By Jake Fuss and Grady Munro

On Monday outside Rideau Cottage in Ottawa, after Prime Minister Justin Trudeau told Canadians he plans to resign, a reporter asked Trudeau to name his greatest accomplishments. In response, among other things, Trudeau said his government “reduced” taxes for the “middle class.” But this claim doesn’t withstand scrutiny.

After taking office in 2015, the Trudeau government reduced the second-lowest personal income tax rate from 22.0 per cent to 20.5 per cent—a change that was explicitly sold by Trudeau as a tax cut for the middle class. However, this change ultimately didn’t lower the amount of taxes paid by middle-class Canadians. Why?
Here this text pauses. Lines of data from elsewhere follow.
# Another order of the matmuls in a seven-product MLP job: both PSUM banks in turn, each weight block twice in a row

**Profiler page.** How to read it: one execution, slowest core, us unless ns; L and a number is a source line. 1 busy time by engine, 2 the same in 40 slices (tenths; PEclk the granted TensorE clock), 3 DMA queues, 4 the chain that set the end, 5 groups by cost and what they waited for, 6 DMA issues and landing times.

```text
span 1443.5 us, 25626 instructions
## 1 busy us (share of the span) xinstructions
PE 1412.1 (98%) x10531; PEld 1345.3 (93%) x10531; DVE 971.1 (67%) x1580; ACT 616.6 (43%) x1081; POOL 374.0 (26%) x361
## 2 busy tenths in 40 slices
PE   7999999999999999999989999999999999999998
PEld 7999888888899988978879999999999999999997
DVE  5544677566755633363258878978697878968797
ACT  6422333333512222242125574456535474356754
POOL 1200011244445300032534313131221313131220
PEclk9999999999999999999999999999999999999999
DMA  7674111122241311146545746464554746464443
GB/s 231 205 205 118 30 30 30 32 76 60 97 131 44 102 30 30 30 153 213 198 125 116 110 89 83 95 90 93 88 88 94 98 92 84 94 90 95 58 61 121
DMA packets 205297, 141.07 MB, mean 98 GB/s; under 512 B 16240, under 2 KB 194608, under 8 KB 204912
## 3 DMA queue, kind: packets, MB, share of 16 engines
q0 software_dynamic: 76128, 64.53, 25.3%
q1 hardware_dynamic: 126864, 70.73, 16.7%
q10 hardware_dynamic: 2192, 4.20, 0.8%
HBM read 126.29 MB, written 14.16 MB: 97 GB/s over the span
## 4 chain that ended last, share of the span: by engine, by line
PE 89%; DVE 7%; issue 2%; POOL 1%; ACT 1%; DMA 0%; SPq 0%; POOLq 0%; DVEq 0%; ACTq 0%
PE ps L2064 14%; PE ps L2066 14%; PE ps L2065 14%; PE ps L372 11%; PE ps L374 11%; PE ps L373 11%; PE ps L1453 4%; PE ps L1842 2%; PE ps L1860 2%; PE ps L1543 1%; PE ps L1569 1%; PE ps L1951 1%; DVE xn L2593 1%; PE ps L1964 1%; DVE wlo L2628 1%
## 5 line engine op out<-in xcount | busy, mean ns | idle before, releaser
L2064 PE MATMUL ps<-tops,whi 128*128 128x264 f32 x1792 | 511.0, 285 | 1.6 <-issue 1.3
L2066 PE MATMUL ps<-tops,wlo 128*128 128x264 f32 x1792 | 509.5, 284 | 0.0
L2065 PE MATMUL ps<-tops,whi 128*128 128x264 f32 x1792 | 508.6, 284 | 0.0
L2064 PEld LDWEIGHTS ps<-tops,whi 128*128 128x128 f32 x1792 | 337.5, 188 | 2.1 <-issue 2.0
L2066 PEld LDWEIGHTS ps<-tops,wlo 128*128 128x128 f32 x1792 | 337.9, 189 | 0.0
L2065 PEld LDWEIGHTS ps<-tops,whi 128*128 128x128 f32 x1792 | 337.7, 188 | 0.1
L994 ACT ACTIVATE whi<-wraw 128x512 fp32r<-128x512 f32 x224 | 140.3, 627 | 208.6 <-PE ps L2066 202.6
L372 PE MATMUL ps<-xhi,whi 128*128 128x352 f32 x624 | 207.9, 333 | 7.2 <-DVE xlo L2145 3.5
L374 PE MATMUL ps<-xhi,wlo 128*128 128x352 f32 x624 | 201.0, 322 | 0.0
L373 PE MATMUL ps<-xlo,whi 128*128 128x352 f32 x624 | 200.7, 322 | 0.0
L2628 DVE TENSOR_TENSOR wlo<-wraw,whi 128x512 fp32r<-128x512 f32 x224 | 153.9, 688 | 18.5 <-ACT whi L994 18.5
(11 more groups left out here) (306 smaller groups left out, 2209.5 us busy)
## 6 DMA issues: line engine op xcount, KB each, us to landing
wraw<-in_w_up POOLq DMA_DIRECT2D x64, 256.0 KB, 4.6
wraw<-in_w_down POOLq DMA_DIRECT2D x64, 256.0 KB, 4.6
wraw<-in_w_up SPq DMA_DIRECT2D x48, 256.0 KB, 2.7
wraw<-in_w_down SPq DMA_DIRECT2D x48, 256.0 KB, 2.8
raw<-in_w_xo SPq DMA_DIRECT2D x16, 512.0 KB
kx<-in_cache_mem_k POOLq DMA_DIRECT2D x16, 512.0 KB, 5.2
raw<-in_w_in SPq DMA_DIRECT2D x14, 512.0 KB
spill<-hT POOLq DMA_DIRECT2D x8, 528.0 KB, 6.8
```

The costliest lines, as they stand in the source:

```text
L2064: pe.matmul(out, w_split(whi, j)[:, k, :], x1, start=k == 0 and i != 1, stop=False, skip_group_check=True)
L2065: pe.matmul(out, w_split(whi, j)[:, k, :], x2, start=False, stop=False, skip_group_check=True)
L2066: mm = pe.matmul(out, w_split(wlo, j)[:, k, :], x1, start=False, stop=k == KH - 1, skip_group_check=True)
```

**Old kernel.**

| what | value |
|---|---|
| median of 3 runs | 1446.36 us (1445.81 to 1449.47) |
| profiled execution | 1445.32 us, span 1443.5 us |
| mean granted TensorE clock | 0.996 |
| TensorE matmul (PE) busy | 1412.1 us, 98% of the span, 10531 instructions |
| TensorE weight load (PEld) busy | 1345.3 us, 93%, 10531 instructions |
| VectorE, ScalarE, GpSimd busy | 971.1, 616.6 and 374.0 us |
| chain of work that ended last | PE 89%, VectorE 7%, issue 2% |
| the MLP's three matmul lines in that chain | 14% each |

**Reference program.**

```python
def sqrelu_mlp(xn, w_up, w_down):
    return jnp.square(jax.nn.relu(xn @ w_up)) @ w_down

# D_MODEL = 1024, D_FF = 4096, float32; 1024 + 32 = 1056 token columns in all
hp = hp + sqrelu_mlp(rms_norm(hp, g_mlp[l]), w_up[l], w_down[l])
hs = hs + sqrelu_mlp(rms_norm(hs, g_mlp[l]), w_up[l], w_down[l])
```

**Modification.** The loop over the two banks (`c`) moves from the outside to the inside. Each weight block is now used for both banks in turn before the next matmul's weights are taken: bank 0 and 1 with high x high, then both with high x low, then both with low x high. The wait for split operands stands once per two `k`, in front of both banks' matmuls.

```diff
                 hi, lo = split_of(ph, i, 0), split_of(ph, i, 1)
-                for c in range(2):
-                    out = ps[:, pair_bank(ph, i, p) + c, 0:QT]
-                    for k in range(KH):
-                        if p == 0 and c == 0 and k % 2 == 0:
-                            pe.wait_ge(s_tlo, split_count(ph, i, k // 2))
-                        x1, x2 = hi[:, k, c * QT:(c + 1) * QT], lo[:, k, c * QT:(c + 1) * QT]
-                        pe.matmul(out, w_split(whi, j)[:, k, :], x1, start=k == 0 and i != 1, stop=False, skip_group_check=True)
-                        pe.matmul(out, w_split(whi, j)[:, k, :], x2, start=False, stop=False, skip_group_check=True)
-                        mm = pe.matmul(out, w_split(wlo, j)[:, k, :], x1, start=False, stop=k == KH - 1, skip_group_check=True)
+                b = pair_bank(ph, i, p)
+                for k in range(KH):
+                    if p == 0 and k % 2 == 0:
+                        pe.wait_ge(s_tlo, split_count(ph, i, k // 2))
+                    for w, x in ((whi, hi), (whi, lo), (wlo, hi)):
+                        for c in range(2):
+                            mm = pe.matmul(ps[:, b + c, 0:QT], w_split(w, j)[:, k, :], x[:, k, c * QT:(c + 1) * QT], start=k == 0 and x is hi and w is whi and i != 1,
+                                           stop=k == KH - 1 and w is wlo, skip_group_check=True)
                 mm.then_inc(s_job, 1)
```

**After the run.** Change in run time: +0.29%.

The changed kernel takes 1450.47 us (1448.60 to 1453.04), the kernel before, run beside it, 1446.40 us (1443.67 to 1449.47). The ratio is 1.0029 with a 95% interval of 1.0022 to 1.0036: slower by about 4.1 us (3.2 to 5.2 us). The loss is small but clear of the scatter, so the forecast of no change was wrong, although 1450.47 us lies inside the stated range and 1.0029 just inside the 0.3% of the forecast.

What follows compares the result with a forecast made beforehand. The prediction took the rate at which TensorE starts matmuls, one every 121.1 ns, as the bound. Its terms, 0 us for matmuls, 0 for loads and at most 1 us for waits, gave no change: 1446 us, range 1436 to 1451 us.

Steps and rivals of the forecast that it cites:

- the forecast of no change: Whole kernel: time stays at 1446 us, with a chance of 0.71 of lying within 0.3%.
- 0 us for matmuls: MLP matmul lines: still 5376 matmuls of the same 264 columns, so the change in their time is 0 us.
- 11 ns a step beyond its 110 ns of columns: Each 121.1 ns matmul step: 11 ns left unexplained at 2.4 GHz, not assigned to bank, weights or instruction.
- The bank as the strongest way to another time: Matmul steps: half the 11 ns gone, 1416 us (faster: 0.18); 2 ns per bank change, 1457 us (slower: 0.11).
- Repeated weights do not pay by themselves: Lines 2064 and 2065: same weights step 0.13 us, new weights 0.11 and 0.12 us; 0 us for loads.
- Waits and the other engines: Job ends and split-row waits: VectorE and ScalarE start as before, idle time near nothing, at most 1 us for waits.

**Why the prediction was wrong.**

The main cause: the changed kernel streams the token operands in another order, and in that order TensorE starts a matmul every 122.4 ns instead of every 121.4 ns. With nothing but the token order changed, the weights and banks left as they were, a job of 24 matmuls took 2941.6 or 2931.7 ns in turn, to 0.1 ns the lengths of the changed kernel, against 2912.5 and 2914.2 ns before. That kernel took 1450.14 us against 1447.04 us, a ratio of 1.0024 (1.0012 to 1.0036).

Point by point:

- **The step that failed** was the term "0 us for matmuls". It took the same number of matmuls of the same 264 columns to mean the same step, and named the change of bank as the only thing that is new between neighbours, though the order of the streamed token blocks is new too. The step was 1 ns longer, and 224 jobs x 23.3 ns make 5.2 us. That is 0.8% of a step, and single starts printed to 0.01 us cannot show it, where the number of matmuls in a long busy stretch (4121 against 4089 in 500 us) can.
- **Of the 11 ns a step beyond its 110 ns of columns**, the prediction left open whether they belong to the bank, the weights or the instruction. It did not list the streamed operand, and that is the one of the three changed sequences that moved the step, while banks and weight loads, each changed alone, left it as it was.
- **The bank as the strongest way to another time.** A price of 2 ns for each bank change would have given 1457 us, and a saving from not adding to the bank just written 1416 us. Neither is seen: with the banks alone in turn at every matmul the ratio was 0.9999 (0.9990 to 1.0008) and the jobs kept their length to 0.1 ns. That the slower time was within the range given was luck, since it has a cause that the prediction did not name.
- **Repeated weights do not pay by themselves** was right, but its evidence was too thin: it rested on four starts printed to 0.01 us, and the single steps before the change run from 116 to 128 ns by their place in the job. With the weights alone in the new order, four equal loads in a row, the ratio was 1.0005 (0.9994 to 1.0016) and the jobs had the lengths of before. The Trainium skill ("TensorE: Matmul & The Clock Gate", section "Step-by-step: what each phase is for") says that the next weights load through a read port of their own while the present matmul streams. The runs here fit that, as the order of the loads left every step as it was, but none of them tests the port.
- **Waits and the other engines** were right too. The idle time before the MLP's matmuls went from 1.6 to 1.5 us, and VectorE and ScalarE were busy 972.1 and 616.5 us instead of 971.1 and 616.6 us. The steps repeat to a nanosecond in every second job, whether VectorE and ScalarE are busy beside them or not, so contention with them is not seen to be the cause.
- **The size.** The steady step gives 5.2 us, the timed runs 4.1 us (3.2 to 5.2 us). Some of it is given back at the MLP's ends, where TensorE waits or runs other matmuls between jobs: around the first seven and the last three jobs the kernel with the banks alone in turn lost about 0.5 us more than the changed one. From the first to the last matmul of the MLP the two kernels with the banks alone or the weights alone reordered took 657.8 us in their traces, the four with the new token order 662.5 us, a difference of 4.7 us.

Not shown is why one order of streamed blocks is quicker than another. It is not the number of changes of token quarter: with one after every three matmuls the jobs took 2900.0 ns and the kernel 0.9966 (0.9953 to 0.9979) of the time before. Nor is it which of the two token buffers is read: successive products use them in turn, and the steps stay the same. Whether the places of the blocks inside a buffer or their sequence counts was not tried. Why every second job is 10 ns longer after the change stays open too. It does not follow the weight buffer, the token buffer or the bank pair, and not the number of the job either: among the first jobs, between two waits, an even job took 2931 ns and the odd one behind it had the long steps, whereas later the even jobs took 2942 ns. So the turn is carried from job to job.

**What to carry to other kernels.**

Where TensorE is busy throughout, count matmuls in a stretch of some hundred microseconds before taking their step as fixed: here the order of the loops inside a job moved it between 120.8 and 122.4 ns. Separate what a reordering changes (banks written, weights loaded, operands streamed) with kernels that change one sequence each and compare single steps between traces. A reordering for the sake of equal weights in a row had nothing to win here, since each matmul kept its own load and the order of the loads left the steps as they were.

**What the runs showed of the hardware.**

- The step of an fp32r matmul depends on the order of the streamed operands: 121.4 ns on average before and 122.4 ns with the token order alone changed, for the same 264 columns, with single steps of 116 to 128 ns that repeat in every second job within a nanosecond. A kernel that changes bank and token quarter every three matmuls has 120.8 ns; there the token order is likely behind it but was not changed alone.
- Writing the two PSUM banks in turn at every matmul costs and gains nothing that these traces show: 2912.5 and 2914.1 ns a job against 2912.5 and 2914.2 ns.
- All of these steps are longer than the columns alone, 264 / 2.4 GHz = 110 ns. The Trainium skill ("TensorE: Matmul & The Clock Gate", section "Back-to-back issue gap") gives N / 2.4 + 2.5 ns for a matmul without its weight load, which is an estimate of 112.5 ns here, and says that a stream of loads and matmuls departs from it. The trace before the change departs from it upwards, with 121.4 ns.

Because the government simultaneously eliminated several tax credits—which are intended to reduce the amount of income taxes owed—including income splitting, the children’s fitness credit, children’s arts tax credit, and public transit tax credits. By eliminating these tax credits, the government helped simplify the tax system, which is a good thing, but it also raised the amount families pay in income taxes.

Consequently, most middle-income families now pay higher taxes. Specifically, a 2022 study published by the Fraser Institute found that nearly nine in 10 (86 per cent) middle-income families (earning household incomes between $84,625 and $118,007) experienced an increase in their federal personal income taxes as a result of the Trudeau government’s tax changes.

The study also found that other income groups experienced tax increases. Nearly three-quarters (73 per cent) of families with a household income between $54,495 and $84,624 paid higher taxes as a result of the tax changes. And across all income groups, 61 per cent of Canadian families faced higher personal income taxes than they did in 2015.

The Trudeau government also introduced a new top tax bracket on income over $200,000—which raised the top federal personal income tax rate from 29 per cent to 33 per cent—and other tax changes that increased the tax burden on Canadians including the recent capital gains tax hike. Prior to this hike, investors who sold capital assets (stocks, second homes, cottages, etc.) paid taxes on 50 per cent of the gain. Last year, the Trudeau government increased that share to 66.7 per cent for individual capital gains above $250,000 and all capital gains for corporations and trusts.

According to the Trudeau government, this change will only impact the “wealthiest” Canadians, but in fact it will impact many middle-class Canadians. For example, in 2018, half of all taxpayers who claimed more than $250,000 of capital gains in a year earned less than $117,592 in normal income. These include Canadians with modest annual incomes who own businesses, second homes or stocks, and who may choose to sell those assets once or infrequently in their lifetimes (when they retire, for example). These Canadians will feel the real-world effects of Trudeau’s capital gains tax hike.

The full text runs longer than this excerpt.